Одну минуту я думал, что я его поймал. Я приколол ему французской булавкой к рукавам сорочки пару манжет, пока он спал, и вечером потащил его в пальмовую клетку в одном из самых больших отелей. Я хотел ему показать «Джонни-поди-сюда» и «Алису-подари-мне-что-нибудь-на-память». Их там была масса. Когда мы рассматривали их, Солли вдруг рассмеялся страшным ржавым смехом — словно кто-то передвигал складную кровать с одним сломанным роликом. Это было в первый раз за две недели, и у меня родилась надежда.
— Это ты правильно, — сказал я. — Недурная выставка открыточек. А?
— Очень мне нужно на них смотреть, на этих жеребят! — сказал Солли. — Я об них и не думал. Я вспомнил, как мы с Джорджем засунули овечьи ножницы Джонсону Лошадиной Голове в его виски. Я хотел бы быть сейчас в Атаскозе.
У меня мороз пробежал по коже.
«Мой ход, — сказал я себе. — И я должен дать ему мат в один ход.»

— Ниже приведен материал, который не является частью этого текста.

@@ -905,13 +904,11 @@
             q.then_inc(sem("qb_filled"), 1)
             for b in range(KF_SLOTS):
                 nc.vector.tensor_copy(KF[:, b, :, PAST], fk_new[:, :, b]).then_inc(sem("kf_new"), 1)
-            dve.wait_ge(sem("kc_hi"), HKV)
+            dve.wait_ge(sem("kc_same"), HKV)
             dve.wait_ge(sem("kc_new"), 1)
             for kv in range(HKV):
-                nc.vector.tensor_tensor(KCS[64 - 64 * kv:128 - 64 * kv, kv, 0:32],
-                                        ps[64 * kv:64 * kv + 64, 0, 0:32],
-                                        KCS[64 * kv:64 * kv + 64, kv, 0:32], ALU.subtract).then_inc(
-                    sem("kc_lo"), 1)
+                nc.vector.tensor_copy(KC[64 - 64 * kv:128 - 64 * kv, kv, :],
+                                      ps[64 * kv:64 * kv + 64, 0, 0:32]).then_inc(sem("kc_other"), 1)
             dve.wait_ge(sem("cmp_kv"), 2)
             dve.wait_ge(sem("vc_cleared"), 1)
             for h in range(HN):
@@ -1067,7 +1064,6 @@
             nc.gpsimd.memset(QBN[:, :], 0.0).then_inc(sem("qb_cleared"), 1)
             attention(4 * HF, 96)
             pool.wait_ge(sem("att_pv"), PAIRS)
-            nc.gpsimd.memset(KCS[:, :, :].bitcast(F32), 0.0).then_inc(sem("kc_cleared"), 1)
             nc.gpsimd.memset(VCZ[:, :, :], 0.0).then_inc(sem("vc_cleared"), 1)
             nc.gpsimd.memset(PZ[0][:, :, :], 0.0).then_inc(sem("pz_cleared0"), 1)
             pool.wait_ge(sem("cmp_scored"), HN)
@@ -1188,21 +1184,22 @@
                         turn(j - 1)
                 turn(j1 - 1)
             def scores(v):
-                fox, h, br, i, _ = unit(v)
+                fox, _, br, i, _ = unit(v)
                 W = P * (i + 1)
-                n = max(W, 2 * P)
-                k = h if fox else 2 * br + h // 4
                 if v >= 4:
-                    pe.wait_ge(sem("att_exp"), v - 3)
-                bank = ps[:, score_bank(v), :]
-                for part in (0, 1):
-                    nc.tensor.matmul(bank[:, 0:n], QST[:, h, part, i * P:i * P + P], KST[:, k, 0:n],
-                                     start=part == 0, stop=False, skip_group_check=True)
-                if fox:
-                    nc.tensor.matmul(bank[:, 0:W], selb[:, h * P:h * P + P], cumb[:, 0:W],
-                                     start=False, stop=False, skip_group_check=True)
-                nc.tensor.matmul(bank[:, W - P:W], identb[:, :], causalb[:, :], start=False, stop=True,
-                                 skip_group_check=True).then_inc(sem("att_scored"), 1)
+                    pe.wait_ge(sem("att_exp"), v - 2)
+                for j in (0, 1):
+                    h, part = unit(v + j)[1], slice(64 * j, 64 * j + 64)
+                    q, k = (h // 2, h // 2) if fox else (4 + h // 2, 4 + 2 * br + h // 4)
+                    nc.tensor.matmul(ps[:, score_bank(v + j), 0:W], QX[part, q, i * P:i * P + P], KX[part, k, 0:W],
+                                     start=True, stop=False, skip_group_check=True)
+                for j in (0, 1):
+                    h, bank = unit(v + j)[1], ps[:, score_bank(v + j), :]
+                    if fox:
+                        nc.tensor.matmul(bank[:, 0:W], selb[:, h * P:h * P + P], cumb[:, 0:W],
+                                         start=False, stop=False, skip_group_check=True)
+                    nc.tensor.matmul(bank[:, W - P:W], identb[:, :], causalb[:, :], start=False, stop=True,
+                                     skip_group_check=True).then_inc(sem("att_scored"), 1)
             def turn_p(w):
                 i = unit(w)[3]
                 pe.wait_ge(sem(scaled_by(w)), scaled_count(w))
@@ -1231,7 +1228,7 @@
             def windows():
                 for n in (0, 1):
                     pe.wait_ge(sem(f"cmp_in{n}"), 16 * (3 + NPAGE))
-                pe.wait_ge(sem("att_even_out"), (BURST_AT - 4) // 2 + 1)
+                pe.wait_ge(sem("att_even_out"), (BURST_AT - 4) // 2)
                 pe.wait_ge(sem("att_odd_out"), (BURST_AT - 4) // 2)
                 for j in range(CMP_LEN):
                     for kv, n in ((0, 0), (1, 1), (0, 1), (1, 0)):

Я взял с Солли слово, что он будет ждать меня полчаса в кафе, а сам помчался в кебе к Лолабелле Делатур, на квартиру к ней, на Сорок Третьей улице. Я ее хорошо знал. Она пела в хоре в оперетке на Бродвее.
— Джен, — сказал я ей, — у меня здесь друг, человек из Техаса. Он вообще человек как человек, но, понимаешь ли, медведь. Я хотел бы, чтобы ты его немножко встряхнула сегодня после спектакля. Выпить и покататься, понимаешь, — потом в казино и так далее. Идет?
— А мелочишка-то у него есть? — спрашивает Лолабелла.
— Как ты думаешь, привез бы я его сюда из Техаса, если бы у него не было мелочи? Горшки денег у него, полные горшки из-под бобов.
— Притащи его после второго акта, — сказала Лолабелла, — и я проверю его верительные грамоты и текущий счет.
Около десяти часов я веду Солли в уборную к мисс Делатур. Горничная ее впускает нас. Минут через десять входит Лолабелла, прямо со сцены, прямо замечательная в костюме женщины-гренадера, в котором она выходит из рядов и говорит королю: «Добро пожаловать на наш майский парад». Ну, вы понимаете, что она получила роль не за дикцию.
Как только Солли увидел ее, он встал, вышел из уборной и прямо через ход на сцену — на улицу. Я, конечно, за ним. Ведь не Лолабелла должна была заплатить мне жалованье.
— Люк, — сказал Солли, когда я догнал его на улице, — это ужасное недоразумение. Мы, очевидно, попали в ее спальню… я достаточно джентльмен, чтобы сделать все по части извинений. Как ты думаешь, она простит нас когда-нибудь?